Akriti Upadhyay

Posted on Feb 7, 2024

Multi-Person Image Generation Using Stable Diffusion Models on Astria.ai

#ai #coding #api #tutorial

Introduction

One of the most exciting developments in AI is the ability to generate images from text prompts. How would it be if you could generate novel images not only of a single person but of multiple people, together in the same frame? This does sound interesting!

With Astria.ai, this is a simple and quick process. Let’s dive deeper to know more about Astria and how it can help us generate multi-person images.

Astra.ai: Personalized AI for Life-Like Headshots

Astria.ai is a leading AI-powered platform that specializes in image generation and tailored AI solutions. It is designed to simplify and expedite the creation of unique images. Astria offers Dreambooth API for crafting distinct visuals. This API streamlines the fine-tuning process, which eliminates the need for managing GPUs, Python scripts, or adjusting hyperparameters.

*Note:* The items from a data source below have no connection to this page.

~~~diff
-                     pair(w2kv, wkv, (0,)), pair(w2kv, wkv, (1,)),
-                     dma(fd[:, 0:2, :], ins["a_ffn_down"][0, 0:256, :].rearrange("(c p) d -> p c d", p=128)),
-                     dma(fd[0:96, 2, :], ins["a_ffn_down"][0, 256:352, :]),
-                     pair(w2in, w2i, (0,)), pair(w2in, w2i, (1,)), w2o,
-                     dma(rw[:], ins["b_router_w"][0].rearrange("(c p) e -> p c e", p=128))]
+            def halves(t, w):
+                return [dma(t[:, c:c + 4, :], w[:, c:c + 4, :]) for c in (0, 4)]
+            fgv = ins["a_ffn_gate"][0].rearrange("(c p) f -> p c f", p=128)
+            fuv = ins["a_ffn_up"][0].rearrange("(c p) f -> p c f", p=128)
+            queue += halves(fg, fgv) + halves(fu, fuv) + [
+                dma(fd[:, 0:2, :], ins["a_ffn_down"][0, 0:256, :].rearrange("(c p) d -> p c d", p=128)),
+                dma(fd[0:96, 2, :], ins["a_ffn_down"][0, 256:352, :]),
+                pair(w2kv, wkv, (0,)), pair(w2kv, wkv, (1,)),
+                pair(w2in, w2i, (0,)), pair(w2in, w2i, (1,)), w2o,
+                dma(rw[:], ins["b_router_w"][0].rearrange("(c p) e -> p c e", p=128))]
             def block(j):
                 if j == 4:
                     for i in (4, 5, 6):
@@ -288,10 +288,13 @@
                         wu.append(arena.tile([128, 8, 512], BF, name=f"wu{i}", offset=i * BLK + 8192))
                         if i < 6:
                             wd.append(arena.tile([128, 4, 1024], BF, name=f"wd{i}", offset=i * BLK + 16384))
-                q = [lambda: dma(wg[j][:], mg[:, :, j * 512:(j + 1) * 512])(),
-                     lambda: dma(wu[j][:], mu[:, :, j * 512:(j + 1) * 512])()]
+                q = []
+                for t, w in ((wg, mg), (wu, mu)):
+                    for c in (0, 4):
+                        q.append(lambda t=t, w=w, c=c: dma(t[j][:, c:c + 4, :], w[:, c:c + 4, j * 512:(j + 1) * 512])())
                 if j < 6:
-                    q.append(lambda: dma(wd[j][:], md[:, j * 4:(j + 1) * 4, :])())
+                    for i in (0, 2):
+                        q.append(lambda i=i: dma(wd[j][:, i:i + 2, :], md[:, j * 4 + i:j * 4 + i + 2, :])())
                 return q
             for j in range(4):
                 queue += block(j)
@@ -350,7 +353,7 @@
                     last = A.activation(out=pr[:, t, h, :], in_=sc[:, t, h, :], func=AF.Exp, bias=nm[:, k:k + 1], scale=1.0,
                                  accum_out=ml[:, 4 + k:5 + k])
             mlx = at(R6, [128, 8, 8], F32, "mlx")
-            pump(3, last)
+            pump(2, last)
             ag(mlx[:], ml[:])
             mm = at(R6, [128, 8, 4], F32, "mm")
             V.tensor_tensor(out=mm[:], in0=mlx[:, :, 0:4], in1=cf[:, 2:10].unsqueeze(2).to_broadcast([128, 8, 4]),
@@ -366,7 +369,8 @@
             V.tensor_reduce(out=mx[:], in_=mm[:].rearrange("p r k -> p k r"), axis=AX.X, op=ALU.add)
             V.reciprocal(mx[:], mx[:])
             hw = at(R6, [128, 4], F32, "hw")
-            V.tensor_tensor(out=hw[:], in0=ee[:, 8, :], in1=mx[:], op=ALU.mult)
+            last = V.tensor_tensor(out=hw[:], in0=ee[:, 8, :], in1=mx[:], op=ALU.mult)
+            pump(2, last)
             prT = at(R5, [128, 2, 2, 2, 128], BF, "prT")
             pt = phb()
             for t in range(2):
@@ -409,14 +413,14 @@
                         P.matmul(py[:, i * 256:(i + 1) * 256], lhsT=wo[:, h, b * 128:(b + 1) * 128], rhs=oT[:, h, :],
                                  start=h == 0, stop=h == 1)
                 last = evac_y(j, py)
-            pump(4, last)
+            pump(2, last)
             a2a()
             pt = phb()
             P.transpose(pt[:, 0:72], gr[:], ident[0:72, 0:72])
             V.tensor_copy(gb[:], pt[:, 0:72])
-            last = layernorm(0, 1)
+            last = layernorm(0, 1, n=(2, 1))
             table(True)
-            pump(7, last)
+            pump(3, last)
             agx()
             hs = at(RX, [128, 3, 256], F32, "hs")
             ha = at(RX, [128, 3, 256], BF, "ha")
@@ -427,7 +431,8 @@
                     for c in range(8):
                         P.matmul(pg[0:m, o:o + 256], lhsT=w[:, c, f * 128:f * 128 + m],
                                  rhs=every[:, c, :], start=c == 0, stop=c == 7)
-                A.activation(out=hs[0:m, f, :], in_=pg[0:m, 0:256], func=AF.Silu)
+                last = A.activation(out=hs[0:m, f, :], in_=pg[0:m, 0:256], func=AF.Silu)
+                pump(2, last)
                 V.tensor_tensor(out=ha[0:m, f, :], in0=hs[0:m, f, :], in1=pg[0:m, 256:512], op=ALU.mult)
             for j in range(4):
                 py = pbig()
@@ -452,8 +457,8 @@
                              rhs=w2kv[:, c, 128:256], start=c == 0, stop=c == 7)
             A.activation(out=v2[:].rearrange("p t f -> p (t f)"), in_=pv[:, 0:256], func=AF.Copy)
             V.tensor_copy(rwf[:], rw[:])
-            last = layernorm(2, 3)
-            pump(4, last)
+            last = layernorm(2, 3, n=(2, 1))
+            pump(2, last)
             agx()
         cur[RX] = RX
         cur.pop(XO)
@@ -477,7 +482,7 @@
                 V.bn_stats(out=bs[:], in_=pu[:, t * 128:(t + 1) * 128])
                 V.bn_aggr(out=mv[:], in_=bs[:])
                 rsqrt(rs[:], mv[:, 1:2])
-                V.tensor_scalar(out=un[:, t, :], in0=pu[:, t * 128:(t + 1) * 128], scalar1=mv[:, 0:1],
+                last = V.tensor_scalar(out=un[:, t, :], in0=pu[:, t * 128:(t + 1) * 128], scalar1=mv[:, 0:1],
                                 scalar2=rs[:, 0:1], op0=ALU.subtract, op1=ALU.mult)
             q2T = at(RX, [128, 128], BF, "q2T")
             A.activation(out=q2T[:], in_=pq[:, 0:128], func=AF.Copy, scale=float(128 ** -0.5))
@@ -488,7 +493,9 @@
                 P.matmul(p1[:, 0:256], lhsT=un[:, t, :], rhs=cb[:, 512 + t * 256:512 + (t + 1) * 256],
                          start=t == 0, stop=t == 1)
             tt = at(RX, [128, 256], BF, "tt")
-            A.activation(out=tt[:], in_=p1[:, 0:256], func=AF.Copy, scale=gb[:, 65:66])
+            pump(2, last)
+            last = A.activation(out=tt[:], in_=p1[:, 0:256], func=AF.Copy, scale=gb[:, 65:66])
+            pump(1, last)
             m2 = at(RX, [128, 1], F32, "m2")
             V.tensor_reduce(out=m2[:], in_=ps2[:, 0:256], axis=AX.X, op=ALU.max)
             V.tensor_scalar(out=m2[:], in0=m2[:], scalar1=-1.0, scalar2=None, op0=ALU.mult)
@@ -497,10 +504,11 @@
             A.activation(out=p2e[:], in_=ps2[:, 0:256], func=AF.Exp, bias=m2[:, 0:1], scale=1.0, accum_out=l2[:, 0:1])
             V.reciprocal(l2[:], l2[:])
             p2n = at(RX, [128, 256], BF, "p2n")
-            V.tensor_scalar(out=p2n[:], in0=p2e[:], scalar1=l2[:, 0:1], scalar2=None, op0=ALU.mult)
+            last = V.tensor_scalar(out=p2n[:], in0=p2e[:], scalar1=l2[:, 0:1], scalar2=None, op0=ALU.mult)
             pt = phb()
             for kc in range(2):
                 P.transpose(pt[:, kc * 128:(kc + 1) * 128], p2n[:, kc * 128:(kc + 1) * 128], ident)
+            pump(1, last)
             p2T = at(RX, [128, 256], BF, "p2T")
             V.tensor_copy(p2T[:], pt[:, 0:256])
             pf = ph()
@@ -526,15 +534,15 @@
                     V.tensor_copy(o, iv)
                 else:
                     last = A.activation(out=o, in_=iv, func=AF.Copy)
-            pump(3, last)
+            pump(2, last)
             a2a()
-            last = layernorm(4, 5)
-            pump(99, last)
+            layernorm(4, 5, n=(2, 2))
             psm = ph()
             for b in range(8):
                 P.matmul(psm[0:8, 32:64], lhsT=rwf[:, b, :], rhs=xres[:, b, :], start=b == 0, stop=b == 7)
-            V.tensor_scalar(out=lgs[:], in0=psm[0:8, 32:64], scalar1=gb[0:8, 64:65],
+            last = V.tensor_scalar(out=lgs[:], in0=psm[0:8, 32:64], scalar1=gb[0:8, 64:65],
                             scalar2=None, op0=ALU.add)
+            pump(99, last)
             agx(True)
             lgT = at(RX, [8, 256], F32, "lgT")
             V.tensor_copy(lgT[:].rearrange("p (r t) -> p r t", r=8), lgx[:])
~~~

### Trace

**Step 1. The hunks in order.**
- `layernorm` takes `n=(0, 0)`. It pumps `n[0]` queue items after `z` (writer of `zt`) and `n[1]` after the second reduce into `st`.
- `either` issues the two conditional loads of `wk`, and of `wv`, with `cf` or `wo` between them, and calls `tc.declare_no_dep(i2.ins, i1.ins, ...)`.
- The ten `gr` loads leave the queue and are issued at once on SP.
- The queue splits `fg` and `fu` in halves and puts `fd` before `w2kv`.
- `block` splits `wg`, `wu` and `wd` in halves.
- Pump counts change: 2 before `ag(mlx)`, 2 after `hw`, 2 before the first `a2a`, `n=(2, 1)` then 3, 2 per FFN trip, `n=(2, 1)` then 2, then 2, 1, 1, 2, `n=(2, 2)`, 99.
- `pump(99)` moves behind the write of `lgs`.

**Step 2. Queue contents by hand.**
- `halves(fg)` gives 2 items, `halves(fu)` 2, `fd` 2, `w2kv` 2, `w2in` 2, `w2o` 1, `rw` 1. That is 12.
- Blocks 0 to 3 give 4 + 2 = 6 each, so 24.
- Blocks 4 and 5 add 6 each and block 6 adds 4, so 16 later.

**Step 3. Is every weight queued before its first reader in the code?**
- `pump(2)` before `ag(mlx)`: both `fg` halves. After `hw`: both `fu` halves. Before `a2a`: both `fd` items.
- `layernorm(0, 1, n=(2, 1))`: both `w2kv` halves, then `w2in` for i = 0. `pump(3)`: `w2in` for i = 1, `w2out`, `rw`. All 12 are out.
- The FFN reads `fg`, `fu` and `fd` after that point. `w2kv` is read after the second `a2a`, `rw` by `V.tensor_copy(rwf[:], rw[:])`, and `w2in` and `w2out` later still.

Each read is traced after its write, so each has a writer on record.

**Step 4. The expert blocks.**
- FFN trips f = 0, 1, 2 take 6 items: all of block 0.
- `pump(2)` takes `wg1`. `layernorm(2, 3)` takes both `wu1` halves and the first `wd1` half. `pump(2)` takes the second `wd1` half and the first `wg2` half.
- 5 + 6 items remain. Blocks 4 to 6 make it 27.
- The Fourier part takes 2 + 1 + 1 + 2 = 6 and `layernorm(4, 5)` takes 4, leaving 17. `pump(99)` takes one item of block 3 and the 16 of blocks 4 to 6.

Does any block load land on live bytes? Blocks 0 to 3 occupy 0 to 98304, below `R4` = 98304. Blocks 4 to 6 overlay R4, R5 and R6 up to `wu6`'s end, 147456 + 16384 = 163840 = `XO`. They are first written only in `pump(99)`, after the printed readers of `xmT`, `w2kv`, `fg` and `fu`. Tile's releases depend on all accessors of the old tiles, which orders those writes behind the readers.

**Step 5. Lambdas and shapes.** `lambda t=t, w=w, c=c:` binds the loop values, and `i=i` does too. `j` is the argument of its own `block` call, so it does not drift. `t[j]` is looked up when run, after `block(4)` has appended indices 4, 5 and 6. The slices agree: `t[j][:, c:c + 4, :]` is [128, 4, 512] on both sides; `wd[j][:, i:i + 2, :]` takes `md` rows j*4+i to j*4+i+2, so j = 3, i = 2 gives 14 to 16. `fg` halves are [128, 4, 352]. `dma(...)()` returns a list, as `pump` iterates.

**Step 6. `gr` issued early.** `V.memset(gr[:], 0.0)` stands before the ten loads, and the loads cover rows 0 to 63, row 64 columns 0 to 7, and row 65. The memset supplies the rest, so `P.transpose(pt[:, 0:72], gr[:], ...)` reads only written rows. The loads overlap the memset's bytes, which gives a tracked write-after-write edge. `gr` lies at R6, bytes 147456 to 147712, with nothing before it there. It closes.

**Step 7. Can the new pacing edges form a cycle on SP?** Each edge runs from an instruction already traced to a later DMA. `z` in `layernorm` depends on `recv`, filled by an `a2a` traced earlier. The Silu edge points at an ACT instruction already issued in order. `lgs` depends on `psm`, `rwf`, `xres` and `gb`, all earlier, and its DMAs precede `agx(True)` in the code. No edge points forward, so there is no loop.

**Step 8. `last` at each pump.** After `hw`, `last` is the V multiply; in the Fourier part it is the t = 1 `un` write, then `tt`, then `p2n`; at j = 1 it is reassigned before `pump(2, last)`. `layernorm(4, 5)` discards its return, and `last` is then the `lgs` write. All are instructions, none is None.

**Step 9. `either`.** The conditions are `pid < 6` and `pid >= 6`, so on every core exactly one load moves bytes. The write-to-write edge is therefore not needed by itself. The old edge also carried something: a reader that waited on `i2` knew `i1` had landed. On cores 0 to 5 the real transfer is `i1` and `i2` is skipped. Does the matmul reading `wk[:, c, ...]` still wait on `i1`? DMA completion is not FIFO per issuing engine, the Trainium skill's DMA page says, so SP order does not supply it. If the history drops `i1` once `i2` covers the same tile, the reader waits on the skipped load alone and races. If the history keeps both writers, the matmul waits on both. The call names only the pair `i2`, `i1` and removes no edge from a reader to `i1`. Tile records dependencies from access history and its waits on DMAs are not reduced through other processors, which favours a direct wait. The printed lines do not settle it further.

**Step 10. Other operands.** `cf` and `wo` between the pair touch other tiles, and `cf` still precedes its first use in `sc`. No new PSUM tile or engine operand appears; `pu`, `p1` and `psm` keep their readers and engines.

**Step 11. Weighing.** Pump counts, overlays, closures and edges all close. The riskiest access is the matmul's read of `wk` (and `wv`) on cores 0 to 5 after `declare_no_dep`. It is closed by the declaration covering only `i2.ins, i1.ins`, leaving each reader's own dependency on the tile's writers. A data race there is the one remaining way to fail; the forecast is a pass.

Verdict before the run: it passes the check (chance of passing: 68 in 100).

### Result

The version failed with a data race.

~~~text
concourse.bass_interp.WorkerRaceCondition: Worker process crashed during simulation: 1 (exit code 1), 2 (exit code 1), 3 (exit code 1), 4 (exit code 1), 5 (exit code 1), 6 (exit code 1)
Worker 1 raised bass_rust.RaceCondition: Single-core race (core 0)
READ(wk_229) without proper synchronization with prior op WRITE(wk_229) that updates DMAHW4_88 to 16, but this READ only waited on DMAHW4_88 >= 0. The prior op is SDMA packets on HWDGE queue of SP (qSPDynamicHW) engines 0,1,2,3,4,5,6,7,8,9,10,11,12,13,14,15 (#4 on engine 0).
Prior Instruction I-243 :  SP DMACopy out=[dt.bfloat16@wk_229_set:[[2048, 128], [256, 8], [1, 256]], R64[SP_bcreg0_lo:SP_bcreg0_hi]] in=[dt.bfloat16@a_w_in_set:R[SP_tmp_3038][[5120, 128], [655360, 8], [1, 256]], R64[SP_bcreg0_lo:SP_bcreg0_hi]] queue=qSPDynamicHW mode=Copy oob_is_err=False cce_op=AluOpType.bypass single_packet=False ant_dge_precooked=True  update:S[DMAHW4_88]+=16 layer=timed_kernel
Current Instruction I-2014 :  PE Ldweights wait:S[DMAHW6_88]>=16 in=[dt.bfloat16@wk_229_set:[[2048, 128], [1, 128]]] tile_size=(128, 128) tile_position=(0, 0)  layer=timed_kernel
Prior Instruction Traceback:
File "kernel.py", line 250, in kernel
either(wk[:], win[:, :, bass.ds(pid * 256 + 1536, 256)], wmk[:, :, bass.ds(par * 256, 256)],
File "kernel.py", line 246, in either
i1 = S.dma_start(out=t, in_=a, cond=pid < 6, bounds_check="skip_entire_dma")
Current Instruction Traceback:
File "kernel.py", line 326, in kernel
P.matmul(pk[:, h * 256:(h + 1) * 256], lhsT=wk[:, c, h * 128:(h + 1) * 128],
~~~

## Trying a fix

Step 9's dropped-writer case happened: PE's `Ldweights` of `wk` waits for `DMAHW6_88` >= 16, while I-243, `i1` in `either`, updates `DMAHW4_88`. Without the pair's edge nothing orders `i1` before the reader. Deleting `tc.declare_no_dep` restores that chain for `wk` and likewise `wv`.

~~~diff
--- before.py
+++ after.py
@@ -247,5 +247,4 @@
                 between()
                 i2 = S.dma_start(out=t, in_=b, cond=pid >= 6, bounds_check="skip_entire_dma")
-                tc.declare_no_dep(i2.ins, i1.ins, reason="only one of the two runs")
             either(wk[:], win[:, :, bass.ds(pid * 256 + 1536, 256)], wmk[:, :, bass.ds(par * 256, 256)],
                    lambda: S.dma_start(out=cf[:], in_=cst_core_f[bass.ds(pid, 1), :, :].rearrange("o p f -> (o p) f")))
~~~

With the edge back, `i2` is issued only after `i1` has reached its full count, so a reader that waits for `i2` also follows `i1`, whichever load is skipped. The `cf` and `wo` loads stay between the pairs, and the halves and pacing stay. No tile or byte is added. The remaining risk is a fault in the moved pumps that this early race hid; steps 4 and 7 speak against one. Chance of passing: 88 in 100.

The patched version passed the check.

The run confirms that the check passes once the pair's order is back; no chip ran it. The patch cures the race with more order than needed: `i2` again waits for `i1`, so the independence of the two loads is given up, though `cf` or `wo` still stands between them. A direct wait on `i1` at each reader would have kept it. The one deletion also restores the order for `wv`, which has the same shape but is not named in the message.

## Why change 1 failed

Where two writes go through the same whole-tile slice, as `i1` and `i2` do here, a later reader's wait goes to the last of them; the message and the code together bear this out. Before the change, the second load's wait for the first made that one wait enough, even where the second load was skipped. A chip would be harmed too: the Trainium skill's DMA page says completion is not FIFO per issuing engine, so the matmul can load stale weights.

Astria can animate concepts, breathing life into narratives without the need for pre-existing footage. This functionality enhances its storytelling potential and elevates the user experience. Astria facilitates image generation through text prompts to empower users to refine their creations effortlessly. Because of the optimal performance and stability, users and app developers can initiate their creative journey within minutes.

Astria offers a comprehensive platform equipped with intuitive tools tailored for easily refining Stable Diffusion models. Its pre-configured features and accessible APIs, such as AI Photoshoot, Product Shots, InPainting, and Masking, along with a user-friendly tuning guide, help streamline the AI image generation process.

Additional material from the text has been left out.